Machine Condition Diagnostics Based on Enhanced System Identification Technologies

In modern industries, condition monitoring is considered as the most promising technology to ensure the productivity, reliability and safety of machines. This thesis focuses on developing effective and efficient approaches to monitor the changepoint of rotating machines at an early stage based on the resonant modulation and demodulation techniques. Having had a literature review relating to the resonant modulation based machine condition monitoring, it has been identified that potential technical deficiencies in achieving accurate condition monitoring may lie in the lack of a good understanding of resonant modulation and effective fault detection and diagnosis, which often leads to difficulties in optimising post-processing signal processing approaches to extract accurate fault features.

Based on the hypothesis of linear systems, the resonant modulation in outputs of the systems vary under different input excitations (periodic, approximately periodic impulsive, and quasi-stationary). Different inputs can lead to different modulation characteristics. Performing an effective demodulation of these responses is the most beneficial part for utilising the resonant modulation methods in vibration-based condition monitoring. The characteristics of the vibration signals are expected to be effectively analysed by different signal processing approaches for early fault detection and diagnosis.

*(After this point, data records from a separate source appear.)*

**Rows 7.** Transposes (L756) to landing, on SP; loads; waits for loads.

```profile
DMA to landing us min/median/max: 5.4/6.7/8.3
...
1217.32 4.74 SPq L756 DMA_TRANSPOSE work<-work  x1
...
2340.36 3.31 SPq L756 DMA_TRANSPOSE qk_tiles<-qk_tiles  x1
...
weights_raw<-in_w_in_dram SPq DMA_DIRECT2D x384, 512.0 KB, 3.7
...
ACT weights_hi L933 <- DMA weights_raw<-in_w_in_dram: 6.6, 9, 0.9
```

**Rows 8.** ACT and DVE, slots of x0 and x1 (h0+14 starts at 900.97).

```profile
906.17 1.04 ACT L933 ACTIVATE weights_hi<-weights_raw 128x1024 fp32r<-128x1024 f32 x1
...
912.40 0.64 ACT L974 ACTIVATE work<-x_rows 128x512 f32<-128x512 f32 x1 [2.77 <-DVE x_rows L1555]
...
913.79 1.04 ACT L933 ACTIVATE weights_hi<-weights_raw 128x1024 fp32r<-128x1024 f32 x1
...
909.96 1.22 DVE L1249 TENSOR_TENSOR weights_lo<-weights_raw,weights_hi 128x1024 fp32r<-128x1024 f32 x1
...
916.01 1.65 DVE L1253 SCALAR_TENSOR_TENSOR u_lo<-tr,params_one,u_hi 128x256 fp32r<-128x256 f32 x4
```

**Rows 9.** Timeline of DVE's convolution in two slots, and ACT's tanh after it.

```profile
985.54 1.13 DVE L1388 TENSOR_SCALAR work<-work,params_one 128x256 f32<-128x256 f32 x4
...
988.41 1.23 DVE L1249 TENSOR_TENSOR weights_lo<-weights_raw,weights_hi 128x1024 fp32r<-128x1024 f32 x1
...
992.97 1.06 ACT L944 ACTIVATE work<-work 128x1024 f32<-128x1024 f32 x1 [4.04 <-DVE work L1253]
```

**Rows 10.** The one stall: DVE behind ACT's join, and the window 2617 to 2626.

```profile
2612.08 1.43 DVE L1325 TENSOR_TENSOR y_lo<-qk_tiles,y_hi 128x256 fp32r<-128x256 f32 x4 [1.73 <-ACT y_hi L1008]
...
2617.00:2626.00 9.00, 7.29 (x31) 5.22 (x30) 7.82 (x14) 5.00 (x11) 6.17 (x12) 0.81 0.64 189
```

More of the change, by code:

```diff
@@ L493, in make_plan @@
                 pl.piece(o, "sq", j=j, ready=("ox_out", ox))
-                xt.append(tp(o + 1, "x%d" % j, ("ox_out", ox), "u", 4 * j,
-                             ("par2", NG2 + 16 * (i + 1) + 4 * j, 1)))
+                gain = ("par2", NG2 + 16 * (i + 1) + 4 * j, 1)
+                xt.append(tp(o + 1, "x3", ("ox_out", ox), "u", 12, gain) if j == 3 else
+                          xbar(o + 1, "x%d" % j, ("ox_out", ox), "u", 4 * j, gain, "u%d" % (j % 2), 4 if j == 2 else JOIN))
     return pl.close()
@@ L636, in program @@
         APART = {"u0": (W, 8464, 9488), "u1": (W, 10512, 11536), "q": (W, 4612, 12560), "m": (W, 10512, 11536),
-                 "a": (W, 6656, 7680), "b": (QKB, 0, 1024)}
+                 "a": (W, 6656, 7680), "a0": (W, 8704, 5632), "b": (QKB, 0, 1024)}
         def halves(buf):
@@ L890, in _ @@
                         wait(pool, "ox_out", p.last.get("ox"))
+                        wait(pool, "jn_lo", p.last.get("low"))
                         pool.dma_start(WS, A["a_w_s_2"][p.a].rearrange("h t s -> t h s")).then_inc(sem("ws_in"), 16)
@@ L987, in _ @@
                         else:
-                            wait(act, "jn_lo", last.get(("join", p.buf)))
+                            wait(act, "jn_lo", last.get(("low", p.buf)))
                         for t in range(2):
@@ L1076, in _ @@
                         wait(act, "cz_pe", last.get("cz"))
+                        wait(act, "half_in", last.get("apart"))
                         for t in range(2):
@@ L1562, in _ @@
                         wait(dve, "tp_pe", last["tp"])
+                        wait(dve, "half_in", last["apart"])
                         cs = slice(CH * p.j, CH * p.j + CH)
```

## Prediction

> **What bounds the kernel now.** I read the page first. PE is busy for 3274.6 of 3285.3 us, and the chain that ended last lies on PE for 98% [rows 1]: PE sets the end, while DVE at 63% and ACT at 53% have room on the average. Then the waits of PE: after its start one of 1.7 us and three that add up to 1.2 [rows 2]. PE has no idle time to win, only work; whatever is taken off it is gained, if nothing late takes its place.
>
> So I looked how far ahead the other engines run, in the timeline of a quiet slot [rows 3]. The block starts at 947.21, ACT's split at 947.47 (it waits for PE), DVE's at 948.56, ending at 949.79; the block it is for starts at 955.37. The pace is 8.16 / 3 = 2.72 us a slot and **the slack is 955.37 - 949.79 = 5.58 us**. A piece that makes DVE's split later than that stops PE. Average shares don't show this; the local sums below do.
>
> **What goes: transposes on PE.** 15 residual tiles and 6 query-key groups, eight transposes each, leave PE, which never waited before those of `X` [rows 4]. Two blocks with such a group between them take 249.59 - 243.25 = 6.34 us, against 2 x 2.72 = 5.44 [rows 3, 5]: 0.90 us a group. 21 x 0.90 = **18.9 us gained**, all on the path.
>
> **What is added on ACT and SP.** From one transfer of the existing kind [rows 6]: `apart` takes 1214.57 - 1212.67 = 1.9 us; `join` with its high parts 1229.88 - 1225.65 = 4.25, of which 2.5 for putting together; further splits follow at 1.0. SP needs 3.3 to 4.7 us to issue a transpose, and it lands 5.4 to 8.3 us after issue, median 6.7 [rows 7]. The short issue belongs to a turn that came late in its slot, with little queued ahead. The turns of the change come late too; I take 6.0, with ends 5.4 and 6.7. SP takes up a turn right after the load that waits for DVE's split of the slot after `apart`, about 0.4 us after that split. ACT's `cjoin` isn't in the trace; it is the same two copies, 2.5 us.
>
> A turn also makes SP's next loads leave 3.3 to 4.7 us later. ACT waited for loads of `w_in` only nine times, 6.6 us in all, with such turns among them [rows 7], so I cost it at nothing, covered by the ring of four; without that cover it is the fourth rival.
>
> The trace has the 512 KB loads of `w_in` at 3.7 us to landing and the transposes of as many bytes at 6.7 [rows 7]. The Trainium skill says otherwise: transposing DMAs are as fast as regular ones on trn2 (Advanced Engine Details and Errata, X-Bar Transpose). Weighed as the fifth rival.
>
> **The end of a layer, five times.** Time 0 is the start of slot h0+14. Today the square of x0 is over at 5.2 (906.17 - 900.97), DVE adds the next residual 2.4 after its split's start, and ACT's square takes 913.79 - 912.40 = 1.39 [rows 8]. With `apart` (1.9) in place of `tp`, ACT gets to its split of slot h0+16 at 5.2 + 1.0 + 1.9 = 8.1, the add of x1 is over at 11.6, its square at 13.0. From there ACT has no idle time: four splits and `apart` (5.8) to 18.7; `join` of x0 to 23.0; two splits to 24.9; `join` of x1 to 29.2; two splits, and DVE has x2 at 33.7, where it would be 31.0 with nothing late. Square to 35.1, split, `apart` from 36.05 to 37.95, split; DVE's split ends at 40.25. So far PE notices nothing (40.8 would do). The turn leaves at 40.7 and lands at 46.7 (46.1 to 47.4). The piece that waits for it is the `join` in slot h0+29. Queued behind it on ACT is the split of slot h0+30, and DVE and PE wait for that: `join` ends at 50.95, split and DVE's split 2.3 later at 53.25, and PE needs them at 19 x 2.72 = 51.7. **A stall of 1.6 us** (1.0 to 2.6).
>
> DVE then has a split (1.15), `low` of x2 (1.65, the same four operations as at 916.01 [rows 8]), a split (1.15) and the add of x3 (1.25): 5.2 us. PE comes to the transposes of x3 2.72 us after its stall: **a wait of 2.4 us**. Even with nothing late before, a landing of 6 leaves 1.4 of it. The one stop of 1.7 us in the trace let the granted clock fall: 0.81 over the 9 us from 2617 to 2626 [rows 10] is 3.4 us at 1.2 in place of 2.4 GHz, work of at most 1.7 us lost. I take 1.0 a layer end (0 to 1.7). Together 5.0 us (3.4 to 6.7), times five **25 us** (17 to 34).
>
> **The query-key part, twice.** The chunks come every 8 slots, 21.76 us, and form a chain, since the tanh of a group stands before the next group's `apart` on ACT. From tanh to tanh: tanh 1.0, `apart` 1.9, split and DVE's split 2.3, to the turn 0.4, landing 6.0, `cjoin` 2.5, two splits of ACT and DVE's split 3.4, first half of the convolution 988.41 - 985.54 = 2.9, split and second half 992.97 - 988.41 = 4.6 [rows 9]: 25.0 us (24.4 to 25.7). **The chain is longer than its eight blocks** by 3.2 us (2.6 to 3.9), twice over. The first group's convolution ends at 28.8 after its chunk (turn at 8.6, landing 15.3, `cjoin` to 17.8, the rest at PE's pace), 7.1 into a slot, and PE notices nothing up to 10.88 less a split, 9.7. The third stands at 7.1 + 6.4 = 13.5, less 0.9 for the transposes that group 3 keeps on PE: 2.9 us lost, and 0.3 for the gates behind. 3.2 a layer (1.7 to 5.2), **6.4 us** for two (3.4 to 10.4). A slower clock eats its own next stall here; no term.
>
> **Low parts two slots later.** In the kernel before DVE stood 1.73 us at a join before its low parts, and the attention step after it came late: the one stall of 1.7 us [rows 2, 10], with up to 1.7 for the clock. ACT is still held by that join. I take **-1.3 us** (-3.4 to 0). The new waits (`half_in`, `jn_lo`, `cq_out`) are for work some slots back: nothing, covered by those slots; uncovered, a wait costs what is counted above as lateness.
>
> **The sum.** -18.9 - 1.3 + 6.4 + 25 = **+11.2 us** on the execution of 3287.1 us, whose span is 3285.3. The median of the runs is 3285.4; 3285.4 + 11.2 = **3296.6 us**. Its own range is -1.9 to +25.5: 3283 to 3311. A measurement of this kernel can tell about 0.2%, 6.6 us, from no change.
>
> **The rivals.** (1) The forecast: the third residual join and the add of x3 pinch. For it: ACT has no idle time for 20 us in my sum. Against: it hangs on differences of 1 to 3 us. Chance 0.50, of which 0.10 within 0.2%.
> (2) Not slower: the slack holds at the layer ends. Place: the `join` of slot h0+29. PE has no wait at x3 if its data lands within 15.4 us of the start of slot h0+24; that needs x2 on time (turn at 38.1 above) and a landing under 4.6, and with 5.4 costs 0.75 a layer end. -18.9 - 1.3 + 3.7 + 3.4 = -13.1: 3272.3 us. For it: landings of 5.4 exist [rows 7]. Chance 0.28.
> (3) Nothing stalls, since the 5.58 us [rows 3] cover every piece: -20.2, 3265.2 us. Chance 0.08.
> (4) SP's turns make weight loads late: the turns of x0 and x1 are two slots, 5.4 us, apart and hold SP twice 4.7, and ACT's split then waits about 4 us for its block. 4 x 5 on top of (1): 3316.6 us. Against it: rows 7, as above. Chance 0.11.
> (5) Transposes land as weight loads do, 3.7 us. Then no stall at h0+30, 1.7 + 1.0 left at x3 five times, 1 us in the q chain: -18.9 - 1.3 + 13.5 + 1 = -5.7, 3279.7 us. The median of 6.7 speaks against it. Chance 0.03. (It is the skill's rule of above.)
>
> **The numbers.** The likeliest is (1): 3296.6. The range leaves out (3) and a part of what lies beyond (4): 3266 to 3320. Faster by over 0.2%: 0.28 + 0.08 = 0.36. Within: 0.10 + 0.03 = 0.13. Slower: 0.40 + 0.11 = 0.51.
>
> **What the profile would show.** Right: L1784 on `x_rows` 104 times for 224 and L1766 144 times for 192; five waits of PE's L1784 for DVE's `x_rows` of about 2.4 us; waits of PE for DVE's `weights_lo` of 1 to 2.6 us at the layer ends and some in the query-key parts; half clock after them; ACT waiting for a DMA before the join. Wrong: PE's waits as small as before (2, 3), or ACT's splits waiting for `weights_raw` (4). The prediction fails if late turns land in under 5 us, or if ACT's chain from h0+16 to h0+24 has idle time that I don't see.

From the perspective of the system identification, the stochastic subspace identification (SSI) approach is employed to select the optimal central frequencies rather than selecting the most impulsive frequency band, which is targeted by the method similar to Kurtogram. Through simulation and experimental studies, it shows that the SSI is more robust to the strong background noise (SNR≤-30dB) in selecting the optimal frequency bands than the conventional Kurtogram method. Based on the frequency bands selected by the SSI, a novel method, named ensemble average of autocorrelation signals (EAAS), was developed to demodulate the periodic impacts induced resonant responses. The simulation study shows that EAAS can identify the incipient bearing faults from the noisy vibration signals at a SNR less than -35dB and the performance of the EAAS is also verified by the experiments on ball bearings of induction motors. For the aperiodic impacts induced resonant modulation, the output responses are not periodic and are terminologically named as cyclostationary signals. Two novel approaches, ensemble average of autocorrelated envelopes (EAAE) and phase linearisation based modulation signal bispectrum (PL-MSB), were developed to characterise the cyclostationary responses due to the nonstationary impacts. The simulation studies demonstrated that the proposed EAAE and PL-MSB can handle the extremely poor signals (SNR≤-30dB) to extract the strong fault signatures for the purpose of accurate diagnosis of bearing faults. The experimental studies on tapered roller bearings show that the proposed two methods outperform the conventional envelope for early fault detection and diagnosis under an extremely low SNR and large random slippages.